Minister in the Ministry of Economic Affairs and Investment, Marsha Caddle, has outlined Government’s policy initiatives during the COVID-19 pandemic to support the care economy but suggests that more needs to be done to address paid and unpaid care work.
Minister Caddle, along with Regional Director Middle East Department, World Bank, Saroj Jha and Executive Director Uganda Women’s Network, Rita Aciro Lakor were panelists today in the “Investing in the Care Economy to Build Resilient and Inclusive Societies” virtual meeting, part of the World Bank and International Monetary Fund Spring Meetings 2021.
In explaining the care economy, the Minister said this referred to the productive and the reproductive work of providing the inputs necessary for all economies and societies to thrive.
Ms. Caddle told the panel that care economy work – the work of caring for children, the elderly, the sick and others – happened both in the household economy and in the formal market, including the public and private sectors and the third or NGO sector, and without it, there would be no labour or human capital for the economy to function.
She acknowledged that Barbados had a long history of supporting women’s economic empowerment but stressed that more needed to be done.
Referring to Government’s pandemic response, the Economic Affairs Minister shared that during the COVID-19 pandemic, Government was forced to invest more in providing care in the household.

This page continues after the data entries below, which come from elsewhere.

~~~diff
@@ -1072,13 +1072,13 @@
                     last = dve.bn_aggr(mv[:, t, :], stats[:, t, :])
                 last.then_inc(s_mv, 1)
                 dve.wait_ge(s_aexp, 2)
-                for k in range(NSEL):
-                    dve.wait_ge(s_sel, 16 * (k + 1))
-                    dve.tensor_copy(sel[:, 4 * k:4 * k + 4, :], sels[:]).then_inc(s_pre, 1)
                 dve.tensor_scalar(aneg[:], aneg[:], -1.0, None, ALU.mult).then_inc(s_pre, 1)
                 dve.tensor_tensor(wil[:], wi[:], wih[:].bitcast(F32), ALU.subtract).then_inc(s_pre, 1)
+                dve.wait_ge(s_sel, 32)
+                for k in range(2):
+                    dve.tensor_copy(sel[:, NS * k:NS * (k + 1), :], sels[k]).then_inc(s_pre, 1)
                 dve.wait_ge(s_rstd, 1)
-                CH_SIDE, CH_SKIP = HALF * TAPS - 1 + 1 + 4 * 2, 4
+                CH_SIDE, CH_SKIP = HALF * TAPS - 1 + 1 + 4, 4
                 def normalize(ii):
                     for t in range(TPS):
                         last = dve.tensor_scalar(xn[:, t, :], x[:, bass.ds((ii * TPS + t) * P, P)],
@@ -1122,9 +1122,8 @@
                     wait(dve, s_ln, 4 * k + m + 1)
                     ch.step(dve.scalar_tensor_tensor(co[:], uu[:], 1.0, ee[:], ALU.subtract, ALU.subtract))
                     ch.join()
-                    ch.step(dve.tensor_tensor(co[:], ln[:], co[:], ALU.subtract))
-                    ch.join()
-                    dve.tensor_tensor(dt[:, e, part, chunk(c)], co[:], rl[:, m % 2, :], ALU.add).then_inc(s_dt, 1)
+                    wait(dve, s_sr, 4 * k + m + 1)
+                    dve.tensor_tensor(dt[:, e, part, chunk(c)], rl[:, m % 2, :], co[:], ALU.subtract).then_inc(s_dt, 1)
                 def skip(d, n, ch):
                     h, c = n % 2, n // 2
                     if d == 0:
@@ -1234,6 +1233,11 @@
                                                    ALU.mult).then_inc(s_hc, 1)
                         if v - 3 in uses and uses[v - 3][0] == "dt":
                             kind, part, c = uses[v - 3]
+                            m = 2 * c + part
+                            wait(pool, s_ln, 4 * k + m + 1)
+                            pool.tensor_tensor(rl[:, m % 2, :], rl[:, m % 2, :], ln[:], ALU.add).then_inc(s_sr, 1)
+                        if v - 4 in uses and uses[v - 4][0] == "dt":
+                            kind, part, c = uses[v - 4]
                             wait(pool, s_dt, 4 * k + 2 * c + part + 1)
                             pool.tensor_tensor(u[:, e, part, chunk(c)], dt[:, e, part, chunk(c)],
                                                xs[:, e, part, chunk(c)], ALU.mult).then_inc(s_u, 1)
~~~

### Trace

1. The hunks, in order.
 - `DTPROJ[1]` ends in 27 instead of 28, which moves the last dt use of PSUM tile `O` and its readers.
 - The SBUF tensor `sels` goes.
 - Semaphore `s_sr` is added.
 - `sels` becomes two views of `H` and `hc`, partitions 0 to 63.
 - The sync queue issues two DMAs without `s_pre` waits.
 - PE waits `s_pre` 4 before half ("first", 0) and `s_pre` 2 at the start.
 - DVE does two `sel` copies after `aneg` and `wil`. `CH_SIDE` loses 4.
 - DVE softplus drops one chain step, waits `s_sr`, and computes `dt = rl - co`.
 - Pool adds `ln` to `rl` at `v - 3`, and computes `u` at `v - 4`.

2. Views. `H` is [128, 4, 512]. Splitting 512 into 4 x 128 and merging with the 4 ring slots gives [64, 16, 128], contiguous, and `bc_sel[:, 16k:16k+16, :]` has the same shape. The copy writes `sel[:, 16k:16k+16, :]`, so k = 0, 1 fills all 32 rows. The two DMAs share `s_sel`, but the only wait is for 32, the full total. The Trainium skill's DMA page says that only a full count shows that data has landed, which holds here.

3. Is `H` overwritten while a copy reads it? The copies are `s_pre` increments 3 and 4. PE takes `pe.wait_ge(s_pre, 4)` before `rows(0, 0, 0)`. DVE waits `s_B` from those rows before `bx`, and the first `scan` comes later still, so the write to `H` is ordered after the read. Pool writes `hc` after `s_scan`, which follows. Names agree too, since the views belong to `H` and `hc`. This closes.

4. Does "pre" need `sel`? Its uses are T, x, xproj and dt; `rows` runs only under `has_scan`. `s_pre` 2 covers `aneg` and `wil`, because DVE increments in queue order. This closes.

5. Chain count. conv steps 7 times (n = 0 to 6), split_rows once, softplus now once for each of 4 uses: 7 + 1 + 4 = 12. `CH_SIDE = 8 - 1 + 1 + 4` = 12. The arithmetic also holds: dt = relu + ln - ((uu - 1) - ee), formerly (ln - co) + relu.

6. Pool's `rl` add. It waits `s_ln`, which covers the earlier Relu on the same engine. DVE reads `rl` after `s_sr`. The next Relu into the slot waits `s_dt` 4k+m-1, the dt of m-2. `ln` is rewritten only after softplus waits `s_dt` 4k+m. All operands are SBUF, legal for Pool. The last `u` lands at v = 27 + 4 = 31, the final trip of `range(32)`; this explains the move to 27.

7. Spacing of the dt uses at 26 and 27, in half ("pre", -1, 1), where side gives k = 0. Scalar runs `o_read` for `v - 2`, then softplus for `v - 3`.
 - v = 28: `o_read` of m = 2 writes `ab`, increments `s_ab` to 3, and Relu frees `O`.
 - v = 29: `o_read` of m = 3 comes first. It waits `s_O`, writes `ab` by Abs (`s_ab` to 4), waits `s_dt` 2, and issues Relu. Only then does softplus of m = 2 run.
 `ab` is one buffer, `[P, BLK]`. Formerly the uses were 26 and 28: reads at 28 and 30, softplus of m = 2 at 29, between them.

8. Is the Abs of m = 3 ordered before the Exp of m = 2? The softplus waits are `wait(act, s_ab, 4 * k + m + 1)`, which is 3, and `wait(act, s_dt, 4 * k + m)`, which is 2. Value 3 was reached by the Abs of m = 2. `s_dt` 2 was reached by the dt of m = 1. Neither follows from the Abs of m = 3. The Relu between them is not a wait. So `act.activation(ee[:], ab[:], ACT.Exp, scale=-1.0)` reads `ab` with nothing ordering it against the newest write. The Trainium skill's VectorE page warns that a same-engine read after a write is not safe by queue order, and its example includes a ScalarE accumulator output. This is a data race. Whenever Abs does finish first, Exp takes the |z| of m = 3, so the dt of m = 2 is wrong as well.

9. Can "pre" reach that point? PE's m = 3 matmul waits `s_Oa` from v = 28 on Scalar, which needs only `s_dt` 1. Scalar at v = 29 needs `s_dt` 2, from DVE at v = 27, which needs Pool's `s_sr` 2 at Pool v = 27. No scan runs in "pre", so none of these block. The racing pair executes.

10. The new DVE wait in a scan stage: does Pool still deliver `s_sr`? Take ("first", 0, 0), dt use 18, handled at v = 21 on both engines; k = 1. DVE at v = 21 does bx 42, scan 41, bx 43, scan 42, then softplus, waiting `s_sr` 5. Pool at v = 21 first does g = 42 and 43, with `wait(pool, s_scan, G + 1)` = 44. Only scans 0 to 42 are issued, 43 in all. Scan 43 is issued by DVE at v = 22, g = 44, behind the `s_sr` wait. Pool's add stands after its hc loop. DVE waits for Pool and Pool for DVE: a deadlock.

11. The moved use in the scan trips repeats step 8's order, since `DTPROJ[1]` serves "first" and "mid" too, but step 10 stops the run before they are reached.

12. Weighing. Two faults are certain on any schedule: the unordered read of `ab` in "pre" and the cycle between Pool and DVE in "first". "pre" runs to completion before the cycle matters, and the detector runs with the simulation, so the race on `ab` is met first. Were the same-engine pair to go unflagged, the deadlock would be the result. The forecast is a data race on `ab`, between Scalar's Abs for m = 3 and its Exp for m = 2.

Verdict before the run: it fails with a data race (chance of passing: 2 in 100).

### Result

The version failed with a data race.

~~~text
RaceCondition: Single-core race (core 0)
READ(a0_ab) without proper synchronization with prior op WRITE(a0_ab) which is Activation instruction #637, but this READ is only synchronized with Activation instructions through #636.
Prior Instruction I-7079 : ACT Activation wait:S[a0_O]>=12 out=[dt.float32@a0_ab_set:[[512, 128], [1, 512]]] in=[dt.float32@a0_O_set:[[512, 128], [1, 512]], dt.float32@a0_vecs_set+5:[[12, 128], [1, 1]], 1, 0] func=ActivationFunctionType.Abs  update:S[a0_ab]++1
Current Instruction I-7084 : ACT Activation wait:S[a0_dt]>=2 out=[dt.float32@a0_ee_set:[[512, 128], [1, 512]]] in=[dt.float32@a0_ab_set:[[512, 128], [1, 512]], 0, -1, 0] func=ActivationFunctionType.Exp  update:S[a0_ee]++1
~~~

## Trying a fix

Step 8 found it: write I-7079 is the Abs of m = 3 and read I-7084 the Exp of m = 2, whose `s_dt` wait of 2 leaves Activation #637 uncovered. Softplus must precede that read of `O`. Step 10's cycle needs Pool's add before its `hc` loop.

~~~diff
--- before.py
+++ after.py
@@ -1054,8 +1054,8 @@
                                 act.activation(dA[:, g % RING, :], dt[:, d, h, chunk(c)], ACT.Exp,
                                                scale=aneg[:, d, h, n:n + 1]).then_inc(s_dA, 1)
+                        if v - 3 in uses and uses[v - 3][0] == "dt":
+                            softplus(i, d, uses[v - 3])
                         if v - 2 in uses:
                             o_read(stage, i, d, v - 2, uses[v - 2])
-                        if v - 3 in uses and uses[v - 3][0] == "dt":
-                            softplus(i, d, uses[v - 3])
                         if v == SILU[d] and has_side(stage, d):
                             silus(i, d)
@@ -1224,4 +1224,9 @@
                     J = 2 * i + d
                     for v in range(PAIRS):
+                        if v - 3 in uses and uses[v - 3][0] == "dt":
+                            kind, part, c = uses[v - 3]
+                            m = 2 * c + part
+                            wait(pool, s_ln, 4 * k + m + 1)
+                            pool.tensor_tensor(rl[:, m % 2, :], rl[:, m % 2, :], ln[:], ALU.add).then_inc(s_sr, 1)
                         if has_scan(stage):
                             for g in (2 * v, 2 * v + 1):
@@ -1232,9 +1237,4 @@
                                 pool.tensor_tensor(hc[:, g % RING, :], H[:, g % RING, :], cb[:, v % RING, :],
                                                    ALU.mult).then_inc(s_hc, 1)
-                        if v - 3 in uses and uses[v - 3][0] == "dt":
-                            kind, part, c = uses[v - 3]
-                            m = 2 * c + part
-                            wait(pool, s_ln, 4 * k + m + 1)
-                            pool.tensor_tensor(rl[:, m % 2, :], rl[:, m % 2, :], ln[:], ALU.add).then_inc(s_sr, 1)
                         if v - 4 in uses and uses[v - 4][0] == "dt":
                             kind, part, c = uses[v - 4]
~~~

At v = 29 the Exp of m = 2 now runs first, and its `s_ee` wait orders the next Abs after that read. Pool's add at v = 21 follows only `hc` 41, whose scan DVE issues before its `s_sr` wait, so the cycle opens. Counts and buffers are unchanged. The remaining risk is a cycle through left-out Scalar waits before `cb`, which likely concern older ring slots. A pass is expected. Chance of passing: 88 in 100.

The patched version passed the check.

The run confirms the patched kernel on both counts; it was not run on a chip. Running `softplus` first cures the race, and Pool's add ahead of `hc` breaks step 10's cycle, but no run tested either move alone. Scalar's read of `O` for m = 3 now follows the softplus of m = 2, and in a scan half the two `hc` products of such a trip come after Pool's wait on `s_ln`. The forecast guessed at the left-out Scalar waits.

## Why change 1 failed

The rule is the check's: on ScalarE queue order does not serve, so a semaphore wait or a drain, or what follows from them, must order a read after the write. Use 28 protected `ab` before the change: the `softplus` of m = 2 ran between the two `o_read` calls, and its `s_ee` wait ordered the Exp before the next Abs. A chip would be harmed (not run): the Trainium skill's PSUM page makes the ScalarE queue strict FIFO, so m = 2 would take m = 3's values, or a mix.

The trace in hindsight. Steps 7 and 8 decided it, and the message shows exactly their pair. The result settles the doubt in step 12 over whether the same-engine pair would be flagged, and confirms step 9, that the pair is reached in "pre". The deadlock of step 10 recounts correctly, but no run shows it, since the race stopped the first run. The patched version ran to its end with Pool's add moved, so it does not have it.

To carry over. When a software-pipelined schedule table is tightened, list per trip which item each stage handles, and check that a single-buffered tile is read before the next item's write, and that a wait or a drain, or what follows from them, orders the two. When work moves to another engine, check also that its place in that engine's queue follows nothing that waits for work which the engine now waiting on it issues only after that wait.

She stated: “We realised quickly, that as an economic policy response, Government had to invest in care. So, what we did, we set aside resources in our annual estimates for bringing in people to work in the formal market to support… care of the elderly, and to support care in the community.
“These are people who are contracted by the State given that we had a 2:1 ratio as we are a tourism-based economy…of women being separated from work in the tourism sector, recalling that this sector employs up to 40 per cent work of the labour force in Barbados. Women were at home, children were at home and women had to turn a lot of their care not just to the elderly, but also to children and their education.”
The Economic Affairs and Investment Minister proffered that discussions on the care economy must also focus on strengthening the social protection systems.
She informed the panelists that Government had invested more in social protection through cash transfers to ensure that care in households could continue and that it was adequately supported.
Ms. Caddle shared that Government was discussing the introduction of paternity leave and considering broadening the focus to parental leave, which could be shared between mothers and fathers as they decide, to allow “families to take decisions about how they share that responsibility rather than prescribing how families would choose to do that, and that is a conversation we are having”.
The Economic Affairs and Investment Minister also touched on the role of technology in supporting the care economy.
She disclosed that a digital national identification card was being developed that could eventually facilitate state-supported cash transfers and transfers between custodial and non-custodial parents regarding the payment of child maintenance and eliminating the time spent waiting in long lines to receive this necessary support.
She added: “If we can digitise that [maintenance payments], then that frees up women’s time for work in the formal labour market, and it has a different implication for the family dynamic. So, that is something that we are also moving towards.”
When asked by the moderator Lan Mercado, the Director of Feminist Futures at Oxfam: How one could shift thinking on economic policy that care work was not an expense but a means for economic stimulus, Minister Caddle replied: “Investing in the care economy is exactly that…it is an investment.
This is something that several of us as development economists tried to explain when we were doing the work of making visible the household sector as an economic sector, along with the private and the public sectors.”
She continued: “Before, we used to think of the household as only consumers of state support…. What we know now, is investing in care work, is the most important investment that you can make. Investment in the education sector is the most important investment that you can make and it is not just the amount of the investment…
“I think we require a complete revamping of how we educate our young people together to start to understand these power relations of gender to ensure that it is integrated into the way we teach. So, all these need to be seen as productive investments.…”
The Minister said that health, education and care must be seen as productive sectors whose returns would be seen far into the future.